1. cut the method for the mononucleotide polymorphism site evaluation of building storehouse order-checking and Bayesian statistics based on enzyme, its step is as follows:

1) after the sequencing result that obtains the RAD high throughput sequencing technologies, the RAD sequencing sequence is filtered to remove underproof sequencing sequence;

2) utilize the full same sex of sequence to generate the information of each individual sequence heap, and calculate each sequence heap order-checking depth information;

3) the interior all sequences heap of body is compared in twos one by one, and heap is carried out cluster to determine intraindividual candidate's heterozygosis SNP site;

4) all sequences heap in Different Individual is compared in twos, heap is carried out cluster to determine interindividual candidate SNP locus;

5) utilize Bayes statistical method that the depth information of range gene type on each candidate SNP locus is analyzed, identify the accuracy of candidate SNP, be used for the work such as follow-up population analysis or experiment.

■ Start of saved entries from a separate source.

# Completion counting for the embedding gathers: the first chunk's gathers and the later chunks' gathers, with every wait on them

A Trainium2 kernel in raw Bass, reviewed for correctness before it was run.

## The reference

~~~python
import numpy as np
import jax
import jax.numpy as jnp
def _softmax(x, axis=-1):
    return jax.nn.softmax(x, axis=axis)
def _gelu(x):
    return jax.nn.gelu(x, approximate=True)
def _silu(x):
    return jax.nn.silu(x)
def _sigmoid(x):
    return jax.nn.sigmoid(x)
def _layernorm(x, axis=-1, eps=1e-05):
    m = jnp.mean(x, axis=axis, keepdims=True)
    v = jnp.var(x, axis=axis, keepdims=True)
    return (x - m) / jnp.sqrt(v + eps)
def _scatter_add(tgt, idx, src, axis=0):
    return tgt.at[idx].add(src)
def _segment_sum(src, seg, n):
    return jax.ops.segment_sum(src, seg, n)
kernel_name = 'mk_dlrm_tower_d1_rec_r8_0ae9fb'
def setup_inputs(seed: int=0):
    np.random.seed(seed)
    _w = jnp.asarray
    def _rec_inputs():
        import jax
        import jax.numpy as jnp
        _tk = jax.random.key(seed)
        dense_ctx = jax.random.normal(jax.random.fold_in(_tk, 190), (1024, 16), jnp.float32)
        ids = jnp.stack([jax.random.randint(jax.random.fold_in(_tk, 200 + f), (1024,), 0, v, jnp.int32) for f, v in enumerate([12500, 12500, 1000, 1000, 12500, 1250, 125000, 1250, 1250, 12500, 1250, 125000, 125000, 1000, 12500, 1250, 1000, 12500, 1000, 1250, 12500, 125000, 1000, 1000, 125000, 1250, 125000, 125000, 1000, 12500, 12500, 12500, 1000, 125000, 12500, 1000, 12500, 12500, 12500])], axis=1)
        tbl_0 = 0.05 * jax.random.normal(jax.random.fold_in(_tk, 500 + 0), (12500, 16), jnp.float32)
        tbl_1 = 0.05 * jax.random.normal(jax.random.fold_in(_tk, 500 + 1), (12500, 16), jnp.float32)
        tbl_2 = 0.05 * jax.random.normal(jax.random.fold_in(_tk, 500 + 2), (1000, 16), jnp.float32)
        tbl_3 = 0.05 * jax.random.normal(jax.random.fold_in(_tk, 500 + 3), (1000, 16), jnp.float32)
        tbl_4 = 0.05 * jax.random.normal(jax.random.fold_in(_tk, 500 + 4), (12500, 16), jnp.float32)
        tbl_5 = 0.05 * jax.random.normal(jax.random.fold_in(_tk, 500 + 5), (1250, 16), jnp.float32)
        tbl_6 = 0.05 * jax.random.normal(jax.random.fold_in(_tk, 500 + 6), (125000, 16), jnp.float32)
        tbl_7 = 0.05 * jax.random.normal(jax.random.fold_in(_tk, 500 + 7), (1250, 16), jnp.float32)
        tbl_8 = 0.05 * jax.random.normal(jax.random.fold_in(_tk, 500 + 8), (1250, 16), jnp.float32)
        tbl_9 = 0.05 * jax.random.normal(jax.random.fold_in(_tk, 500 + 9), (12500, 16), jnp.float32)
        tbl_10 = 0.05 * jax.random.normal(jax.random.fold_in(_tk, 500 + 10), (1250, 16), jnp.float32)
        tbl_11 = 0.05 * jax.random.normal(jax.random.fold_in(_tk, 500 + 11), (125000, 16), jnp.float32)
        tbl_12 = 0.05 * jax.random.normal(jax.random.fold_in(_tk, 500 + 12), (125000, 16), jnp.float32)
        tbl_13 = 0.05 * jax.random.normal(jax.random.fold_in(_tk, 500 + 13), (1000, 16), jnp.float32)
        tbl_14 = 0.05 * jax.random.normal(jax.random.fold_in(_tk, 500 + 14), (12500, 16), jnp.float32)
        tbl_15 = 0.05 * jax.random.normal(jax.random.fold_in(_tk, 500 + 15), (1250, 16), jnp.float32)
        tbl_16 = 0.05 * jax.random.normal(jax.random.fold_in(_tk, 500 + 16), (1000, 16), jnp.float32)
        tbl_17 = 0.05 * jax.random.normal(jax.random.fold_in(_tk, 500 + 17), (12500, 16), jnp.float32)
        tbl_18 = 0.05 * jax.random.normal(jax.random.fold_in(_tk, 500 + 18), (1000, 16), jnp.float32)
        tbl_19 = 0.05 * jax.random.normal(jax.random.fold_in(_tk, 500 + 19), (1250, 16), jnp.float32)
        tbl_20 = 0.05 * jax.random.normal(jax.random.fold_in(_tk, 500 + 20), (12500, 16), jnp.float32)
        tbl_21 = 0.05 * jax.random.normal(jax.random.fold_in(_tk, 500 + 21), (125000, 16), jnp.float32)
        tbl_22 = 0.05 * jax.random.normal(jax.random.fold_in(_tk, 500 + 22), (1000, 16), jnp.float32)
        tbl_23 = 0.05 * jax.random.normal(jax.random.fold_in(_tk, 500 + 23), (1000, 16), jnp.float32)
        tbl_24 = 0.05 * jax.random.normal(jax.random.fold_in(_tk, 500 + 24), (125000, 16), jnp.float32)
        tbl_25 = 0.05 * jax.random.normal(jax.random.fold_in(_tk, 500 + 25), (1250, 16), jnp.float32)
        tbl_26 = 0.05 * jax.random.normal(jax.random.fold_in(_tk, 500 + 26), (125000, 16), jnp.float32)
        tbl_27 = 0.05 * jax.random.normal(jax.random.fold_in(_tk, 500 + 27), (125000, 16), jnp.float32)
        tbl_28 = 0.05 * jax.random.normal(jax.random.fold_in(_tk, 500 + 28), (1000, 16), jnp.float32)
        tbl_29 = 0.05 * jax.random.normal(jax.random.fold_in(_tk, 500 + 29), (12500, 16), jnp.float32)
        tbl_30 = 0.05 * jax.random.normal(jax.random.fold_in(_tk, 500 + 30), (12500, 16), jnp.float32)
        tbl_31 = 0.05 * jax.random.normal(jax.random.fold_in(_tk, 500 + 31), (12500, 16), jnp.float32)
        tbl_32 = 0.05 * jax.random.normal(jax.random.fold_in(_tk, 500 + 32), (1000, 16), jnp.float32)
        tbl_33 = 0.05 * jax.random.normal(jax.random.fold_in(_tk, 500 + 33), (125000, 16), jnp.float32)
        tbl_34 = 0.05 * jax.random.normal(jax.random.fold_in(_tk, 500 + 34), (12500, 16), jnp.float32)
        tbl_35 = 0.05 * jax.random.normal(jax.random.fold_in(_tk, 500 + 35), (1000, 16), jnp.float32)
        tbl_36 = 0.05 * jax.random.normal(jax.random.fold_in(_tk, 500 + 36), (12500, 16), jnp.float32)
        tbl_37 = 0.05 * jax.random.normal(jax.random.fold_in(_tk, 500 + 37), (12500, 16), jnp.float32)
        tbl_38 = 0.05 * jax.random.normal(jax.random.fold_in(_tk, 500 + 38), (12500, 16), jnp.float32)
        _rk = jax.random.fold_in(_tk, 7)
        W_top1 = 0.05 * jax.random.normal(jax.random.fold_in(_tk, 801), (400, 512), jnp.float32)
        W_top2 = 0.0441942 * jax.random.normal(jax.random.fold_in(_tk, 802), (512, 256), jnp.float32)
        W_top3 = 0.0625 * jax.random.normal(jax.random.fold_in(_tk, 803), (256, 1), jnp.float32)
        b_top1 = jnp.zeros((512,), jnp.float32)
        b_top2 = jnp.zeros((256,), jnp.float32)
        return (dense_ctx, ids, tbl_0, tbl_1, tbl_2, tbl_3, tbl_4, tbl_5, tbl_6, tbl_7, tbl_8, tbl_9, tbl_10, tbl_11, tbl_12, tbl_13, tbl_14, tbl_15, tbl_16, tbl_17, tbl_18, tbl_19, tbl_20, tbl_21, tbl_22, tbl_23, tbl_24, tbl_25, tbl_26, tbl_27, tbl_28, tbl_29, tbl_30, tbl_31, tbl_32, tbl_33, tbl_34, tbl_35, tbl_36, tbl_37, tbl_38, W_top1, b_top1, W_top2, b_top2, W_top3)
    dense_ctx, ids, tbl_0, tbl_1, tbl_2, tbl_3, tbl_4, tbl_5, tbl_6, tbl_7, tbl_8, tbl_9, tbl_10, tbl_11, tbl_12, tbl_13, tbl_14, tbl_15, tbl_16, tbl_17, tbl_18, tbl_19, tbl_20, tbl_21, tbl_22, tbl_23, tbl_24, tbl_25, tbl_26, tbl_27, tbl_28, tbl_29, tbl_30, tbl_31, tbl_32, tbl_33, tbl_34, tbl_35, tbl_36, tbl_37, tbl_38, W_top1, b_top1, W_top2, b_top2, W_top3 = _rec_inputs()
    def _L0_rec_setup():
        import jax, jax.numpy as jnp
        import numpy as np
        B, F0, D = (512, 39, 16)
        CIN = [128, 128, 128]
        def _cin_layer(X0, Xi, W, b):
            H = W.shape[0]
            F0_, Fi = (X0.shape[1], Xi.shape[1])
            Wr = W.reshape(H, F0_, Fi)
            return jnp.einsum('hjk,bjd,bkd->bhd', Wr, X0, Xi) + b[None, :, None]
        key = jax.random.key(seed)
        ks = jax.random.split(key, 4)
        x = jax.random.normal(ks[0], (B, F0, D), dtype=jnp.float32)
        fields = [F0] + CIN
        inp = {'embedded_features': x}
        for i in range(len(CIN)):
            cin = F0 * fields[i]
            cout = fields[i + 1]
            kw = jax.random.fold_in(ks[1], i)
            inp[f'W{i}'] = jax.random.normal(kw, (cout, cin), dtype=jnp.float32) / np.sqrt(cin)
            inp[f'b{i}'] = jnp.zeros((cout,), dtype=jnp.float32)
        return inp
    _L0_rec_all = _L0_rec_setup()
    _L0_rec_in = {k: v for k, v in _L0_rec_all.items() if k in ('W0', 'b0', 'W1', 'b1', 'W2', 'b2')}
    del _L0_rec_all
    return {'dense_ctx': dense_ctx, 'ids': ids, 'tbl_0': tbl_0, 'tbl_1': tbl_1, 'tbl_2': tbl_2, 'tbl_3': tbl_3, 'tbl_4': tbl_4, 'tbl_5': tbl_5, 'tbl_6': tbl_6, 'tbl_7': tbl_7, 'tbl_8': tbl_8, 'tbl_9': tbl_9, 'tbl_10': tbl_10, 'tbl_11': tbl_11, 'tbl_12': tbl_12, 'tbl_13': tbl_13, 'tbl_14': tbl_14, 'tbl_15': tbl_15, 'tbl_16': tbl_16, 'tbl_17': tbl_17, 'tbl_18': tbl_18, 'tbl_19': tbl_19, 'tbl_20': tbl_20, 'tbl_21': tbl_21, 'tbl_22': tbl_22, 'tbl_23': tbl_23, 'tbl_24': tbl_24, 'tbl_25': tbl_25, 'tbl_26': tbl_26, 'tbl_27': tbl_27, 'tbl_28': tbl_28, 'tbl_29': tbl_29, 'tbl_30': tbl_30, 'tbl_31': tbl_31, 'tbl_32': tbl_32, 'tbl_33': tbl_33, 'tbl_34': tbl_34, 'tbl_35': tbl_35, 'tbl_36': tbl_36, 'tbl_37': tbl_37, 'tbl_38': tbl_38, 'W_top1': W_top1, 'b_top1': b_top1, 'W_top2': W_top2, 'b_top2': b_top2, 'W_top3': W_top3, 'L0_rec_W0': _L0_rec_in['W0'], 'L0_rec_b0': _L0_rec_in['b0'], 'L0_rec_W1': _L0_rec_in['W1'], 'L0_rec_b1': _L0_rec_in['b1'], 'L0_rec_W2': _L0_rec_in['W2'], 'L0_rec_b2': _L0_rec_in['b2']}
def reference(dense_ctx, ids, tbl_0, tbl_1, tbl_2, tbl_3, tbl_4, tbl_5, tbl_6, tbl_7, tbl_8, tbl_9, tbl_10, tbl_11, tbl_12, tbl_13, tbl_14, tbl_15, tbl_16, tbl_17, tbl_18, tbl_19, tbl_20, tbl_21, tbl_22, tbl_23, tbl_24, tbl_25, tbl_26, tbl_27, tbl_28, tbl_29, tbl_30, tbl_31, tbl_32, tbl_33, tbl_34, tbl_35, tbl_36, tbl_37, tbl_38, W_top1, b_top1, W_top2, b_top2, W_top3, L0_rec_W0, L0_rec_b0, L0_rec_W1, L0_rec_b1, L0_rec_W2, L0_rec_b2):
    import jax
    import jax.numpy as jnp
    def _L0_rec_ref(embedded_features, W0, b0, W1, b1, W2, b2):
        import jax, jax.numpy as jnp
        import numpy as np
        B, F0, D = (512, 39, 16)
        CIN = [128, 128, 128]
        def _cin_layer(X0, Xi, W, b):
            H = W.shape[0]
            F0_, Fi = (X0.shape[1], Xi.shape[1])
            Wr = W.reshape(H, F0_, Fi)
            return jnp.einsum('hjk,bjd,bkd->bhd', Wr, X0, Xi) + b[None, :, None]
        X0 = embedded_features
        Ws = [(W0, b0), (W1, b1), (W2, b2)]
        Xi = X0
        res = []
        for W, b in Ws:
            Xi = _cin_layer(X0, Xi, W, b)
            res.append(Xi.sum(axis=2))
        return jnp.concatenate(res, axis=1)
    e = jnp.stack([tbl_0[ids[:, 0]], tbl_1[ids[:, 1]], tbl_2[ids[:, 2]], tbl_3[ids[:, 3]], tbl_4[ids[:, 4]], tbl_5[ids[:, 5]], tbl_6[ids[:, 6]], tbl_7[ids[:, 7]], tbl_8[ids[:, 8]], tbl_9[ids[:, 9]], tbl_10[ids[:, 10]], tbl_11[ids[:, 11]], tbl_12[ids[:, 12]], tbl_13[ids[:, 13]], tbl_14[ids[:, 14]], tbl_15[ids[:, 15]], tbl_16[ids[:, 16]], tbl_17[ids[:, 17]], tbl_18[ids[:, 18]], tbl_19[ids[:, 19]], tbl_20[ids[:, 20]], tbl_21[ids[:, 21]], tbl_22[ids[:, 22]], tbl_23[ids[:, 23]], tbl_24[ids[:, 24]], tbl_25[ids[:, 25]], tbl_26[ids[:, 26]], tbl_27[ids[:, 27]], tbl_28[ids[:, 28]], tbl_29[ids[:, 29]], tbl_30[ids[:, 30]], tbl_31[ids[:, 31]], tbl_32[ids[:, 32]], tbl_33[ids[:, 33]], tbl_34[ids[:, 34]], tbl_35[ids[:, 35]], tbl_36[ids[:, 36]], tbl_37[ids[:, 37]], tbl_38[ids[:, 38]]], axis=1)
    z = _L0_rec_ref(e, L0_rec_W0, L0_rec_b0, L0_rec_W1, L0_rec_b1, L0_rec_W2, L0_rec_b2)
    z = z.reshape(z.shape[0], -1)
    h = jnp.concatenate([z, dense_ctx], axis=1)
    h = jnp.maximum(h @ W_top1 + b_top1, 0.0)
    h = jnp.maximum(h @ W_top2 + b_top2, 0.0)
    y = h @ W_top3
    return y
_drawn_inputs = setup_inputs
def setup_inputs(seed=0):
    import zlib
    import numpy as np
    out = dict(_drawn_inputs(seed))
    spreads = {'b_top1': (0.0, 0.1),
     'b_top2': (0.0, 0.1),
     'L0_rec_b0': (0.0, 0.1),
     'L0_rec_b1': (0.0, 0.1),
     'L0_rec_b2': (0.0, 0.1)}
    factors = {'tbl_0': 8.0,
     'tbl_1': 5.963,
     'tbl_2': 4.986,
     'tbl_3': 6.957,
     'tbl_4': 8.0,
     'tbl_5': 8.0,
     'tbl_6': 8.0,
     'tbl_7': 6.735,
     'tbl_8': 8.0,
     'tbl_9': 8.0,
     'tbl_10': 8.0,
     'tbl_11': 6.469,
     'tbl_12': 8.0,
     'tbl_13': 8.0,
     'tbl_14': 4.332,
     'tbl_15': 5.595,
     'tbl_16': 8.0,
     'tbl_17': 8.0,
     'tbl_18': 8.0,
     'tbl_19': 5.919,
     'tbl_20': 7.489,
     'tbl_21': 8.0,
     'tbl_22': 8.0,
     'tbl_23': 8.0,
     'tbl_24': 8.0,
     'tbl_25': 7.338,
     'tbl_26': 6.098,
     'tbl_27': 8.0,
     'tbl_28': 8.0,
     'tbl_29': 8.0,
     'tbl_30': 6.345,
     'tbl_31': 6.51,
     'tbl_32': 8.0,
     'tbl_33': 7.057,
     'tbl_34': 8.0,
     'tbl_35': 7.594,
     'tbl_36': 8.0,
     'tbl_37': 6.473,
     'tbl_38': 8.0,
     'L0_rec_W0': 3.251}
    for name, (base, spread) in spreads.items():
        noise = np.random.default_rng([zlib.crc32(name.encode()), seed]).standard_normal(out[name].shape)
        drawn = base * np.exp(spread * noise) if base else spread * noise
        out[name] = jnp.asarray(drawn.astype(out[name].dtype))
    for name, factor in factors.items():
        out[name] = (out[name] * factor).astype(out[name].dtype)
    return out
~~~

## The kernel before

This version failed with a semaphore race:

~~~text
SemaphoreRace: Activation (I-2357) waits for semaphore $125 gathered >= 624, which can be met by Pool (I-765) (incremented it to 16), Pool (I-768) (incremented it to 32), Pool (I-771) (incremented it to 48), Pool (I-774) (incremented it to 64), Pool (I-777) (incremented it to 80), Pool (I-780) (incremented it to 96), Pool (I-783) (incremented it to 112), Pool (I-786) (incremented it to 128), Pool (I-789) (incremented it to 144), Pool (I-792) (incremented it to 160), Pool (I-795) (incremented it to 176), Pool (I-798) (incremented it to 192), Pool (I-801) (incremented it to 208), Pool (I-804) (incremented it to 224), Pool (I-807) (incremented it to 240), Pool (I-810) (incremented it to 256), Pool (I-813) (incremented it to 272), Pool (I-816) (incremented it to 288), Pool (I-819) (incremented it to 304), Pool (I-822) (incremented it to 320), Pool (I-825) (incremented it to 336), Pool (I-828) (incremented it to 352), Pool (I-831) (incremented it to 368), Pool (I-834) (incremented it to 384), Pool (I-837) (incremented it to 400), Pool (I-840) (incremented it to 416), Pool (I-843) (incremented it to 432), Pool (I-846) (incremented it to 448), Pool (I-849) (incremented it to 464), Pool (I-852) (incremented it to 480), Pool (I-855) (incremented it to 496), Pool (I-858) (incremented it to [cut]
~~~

2. according to claim 1 cutting based on enzyme built the method that check order in the storehouse and the mononucleotide polymorphism site of Bayesian statistics is identified, it is characterized in that: in step 1), the RAD high throughput sequencing technologies is Illumina GA sequencing technologies; Order-checking type acquiescence is single end sequencing, if two end sequencing is only cut end to enzyme and carried out the mononucleotide polymorphism site analysis.

3. according to claim 1ly cut based on enzyme the method that storehouse order-checking and the mononucleotide polymorphism site of Bayesian statistics are identified of building, it is characterized in that: in step 1), to be sequencing quality surpass 50% sequence of whole piece sequence base number lower than the base number of predetermined inferior quality threshold value to described underproof sequencing sequence, and section start does not have enzyme to cut the sequence of characteristic sequence.

4. according to claim 1ly cut based on enzyme the method that storehouse order-checking and the mononucleotide polymorphism site of Bayesian statistics are identified of building, it is characterized in that: in step 3), when each sequence heap is compared mutually, only allow to occur the different sequence heap of two classes, filter out the sequence that surpasses two classes and pile.

5. method of cutting the mononucleotide polymorphism site evaluation of building storehouse order-checking and Bayesian statistics based on enzyme according to claim 1, is characterized in that: in step 4), keep the sequence heap that all comparisons obtain, do not process piling over the sequence of two classes.